I can write vulnerably about depression and anxiety because I have some distance from the valley these days, and I'm blessed that I've never had to sit in that valley too very long without Hope and Light and Truth.

Sometimes, though, I need to drive through the old neighborhood with the windows rolled up, lock eyes with the brothers and the dealers, the pushers and the hustlers, and keep on driving.

Turn your eyes upon Jesus, look full in His wonderful face (the hymn goes) and the things of earth will grow strangely dim in the light of His glory and grace.

It all sounds too easy, I know. Jesus with the cape and the white horse, who swoops in and rescues and the earth goes dim and the credits roll.

Except he rode a donkey and not a white horse, and the whole rescuing business is a lot muddier and bloodier than maybe we're wont to recount. We come back to the rescue day by day and sometimes, minute by minute, and we learn and we heal. Because the beauty is so consuming that it's all we might be tempted to say, the rescue is so very worth it.

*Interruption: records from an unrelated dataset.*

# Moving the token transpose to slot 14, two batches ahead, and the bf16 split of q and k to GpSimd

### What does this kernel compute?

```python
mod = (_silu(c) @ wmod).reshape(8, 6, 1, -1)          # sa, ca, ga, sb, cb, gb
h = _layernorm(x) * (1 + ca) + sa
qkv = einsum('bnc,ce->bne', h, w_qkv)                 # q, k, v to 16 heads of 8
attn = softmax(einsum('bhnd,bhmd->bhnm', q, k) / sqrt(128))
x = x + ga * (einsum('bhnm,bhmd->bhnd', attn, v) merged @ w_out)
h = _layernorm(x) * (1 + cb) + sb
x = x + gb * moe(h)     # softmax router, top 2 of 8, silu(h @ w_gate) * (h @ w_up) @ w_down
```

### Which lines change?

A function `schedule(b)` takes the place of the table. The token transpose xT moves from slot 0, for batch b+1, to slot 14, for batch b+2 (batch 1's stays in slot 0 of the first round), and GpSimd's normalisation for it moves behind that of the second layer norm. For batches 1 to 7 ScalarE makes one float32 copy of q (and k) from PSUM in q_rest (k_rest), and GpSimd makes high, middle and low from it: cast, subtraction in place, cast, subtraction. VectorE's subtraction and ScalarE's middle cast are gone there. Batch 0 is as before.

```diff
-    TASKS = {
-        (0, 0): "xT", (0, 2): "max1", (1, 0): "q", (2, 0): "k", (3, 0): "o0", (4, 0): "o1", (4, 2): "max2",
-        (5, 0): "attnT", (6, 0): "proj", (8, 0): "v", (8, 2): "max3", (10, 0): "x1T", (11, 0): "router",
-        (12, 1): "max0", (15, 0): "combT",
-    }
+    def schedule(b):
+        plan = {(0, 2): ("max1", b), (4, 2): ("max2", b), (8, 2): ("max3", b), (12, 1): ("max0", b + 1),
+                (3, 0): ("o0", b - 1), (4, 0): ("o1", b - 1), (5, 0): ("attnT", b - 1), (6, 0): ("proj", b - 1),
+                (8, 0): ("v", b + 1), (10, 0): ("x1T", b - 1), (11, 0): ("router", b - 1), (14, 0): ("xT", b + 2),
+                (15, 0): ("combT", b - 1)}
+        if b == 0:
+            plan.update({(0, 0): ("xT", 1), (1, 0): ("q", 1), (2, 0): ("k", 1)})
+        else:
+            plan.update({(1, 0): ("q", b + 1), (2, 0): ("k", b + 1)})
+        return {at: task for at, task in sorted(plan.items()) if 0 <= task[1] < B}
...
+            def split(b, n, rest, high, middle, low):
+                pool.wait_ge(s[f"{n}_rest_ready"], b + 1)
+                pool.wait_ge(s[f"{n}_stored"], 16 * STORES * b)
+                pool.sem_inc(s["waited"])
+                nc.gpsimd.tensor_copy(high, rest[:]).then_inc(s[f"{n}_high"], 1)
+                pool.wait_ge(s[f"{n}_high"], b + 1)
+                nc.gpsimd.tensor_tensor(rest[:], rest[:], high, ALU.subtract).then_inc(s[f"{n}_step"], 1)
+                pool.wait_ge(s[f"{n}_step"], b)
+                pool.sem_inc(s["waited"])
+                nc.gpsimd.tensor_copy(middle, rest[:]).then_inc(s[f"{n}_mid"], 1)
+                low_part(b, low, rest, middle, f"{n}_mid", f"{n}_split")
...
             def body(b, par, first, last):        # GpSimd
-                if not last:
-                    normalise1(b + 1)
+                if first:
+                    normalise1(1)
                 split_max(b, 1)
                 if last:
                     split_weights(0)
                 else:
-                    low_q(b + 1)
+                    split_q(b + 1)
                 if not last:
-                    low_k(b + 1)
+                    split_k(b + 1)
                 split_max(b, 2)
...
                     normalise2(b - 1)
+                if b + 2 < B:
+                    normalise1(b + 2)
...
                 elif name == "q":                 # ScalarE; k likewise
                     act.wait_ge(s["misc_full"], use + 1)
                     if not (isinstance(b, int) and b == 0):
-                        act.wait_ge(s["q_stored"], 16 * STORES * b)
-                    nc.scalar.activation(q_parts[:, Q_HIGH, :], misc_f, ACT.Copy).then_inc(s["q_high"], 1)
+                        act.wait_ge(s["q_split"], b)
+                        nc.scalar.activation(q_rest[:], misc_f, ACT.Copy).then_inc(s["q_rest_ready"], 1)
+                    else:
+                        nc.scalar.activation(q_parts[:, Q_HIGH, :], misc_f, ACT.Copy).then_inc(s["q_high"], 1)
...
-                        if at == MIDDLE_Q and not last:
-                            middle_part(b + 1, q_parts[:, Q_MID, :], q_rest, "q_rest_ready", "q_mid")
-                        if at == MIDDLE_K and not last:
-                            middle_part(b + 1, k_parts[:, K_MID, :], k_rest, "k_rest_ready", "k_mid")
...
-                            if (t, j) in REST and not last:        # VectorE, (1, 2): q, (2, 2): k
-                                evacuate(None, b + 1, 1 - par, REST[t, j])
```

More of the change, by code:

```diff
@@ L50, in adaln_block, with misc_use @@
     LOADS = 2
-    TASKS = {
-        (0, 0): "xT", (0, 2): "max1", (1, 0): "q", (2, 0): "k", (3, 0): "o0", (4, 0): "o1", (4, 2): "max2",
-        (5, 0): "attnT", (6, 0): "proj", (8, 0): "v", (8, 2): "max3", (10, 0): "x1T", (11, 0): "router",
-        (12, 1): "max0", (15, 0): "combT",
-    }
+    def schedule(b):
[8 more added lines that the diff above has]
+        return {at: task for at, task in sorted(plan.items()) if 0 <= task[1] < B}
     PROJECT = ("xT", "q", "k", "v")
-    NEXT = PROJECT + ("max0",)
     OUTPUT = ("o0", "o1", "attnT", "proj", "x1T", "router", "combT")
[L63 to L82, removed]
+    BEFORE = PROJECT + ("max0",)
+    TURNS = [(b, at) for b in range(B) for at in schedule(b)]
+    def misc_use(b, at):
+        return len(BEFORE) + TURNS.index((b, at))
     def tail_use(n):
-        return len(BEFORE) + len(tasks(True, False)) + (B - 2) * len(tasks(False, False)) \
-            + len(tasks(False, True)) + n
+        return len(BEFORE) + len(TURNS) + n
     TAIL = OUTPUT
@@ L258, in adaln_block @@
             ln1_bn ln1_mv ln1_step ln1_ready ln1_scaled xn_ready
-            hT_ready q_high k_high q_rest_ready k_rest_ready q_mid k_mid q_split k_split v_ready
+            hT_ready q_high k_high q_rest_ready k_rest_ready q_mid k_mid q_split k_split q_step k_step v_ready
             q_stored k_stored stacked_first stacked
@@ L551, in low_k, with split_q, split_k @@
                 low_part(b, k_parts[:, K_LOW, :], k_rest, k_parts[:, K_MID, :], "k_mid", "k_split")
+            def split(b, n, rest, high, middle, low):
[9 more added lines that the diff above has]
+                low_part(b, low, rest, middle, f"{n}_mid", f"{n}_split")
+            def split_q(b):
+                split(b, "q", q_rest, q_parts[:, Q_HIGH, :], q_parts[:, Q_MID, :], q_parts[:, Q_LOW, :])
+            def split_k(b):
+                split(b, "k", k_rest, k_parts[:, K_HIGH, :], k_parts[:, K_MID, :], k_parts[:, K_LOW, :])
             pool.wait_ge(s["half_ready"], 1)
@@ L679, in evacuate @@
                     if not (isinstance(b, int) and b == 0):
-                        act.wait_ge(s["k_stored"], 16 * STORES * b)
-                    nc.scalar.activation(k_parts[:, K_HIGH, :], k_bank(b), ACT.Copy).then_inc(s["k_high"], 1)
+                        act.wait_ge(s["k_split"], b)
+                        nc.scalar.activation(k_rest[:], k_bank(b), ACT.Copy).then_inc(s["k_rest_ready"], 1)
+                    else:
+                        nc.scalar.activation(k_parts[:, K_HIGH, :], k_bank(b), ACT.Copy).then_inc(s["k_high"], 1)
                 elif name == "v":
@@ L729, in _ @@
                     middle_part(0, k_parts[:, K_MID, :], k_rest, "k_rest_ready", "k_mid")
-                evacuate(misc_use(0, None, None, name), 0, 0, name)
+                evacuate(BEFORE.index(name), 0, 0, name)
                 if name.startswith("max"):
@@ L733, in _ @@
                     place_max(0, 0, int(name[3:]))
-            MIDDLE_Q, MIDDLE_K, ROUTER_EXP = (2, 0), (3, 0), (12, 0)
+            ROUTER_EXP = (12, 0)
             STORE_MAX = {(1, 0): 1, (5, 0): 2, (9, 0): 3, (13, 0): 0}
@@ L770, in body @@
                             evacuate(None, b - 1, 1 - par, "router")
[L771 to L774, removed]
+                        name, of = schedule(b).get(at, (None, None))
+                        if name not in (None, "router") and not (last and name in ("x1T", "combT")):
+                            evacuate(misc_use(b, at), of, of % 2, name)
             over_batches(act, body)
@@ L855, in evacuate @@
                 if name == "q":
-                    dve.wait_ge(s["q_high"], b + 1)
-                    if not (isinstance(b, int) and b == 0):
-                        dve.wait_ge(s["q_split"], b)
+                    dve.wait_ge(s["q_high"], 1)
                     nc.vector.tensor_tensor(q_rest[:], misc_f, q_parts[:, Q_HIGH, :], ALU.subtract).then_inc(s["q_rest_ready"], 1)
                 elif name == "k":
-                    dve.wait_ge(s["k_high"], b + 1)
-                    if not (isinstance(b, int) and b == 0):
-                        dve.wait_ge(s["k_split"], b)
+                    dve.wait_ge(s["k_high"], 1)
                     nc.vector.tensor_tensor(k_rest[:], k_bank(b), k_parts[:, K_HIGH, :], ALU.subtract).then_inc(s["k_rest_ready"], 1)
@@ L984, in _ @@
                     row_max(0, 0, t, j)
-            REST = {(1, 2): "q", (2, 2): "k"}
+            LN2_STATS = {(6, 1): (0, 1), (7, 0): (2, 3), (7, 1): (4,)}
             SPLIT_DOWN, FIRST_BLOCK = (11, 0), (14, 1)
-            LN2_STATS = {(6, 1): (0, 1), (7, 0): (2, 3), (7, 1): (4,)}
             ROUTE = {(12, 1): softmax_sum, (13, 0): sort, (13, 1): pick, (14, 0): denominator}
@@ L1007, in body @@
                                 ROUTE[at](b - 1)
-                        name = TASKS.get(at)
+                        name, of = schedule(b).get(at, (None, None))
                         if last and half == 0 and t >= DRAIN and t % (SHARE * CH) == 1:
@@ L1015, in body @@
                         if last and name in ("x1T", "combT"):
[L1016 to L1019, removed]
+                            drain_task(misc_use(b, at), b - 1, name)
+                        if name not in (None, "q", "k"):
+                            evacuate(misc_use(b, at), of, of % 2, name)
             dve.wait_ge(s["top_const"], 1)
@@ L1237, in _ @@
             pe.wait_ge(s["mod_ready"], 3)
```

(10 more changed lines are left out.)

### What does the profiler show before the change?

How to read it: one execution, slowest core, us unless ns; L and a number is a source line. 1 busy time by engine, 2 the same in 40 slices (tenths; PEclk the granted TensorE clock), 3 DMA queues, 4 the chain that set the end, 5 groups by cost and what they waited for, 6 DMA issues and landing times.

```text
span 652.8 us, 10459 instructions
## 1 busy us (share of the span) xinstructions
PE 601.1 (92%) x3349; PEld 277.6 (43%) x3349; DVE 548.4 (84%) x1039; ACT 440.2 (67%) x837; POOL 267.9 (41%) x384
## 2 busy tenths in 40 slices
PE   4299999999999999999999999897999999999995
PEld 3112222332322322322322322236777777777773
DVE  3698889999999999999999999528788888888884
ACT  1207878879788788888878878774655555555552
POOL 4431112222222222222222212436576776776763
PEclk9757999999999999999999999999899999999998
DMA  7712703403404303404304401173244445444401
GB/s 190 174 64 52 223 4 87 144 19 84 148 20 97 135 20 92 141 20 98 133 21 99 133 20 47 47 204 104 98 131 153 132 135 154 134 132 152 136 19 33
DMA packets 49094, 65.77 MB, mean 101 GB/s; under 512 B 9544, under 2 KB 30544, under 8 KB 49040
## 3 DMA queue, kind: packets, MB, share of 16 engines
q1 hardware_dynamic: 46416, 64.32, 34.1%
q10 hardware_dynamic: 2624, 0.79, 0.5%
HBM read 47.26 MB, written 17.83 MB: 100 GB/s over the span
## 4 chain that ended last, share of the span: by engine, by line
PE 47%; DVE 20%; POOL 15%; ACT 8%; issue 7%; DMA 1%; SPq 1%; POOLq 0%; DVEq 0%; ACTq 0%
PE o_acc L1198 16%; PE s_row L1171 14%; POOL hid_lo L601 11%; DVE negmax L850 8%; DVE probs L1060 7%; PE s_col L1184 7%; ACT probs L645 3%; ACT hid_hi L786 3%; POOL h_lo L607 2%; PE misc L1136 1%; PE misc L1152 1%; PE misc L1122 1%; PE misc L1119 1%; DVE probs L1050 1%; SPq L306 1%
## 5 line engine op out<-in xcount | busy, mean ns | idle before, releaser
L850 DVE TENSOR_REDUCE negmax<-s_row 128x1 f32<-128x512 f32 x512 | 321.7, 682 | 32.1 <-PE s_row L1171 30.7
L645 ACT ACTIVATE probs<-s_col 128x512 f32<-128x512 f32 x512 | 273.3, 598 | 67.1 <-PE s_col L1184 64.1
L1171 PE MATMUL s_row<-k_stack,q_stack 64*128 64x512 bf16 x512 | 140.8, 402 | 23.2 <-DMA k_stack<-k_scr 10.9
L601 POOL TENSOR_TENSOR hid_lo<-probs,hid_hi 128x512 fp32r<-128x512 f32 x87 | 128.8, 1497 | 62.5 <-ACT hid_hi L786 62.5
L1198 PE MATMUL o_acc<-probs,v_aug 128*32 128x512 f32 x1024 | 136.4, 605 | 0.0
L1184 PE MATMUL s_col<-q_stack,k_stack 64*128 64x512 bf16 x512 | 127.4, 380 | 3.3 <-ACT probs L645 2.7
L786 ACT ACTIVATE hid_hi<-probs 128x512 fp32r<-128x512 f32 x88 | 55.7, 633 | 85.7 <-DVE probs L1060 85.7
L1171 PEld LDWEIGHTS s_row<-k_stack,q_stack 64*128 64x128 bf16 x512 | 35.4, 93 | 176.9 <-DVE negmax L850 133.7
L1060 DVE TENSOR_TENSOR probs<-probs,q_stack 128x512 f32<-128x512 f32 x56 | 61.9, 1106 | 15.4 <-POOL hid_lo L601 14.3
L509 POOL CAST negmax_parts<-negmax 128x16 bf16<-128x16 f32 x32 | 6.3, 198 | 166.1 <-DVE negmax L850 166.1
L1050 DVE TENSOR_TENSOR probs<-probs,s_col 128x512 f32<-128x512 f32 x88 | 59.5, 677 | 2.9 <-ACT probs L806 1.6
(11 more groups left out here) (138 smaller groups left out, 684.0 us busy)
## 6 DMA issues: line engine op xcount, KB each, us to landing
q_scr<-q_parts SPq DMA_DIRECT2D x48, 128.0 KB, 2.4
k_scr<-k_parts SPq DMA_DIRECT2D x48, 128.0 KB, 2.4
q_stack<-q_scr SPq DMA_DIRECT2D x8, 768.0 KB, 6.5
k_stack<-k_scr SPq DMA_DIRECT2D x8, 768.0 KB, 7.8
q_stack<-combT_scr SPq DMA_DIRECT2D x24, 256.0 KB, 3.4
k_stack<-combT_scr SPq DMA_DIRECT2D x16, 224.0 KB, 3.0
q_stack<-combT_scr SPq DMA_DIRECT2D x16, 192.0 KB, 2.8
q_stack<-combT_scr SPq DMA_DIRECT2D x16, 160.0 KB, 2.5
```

But there is still an old neighborhood. There are broken hearts and people who don't know and are just tired of all the mud and the battle. For them, and for us when we forget to cling tight, the things of earth are raw and real and not strangely dim at all. So we tell our truths, go back into the valley when we can, when we're secured tightly to the harness of Grace, and extend healed hands but not clean ones and do what we can to help them turn their eyes.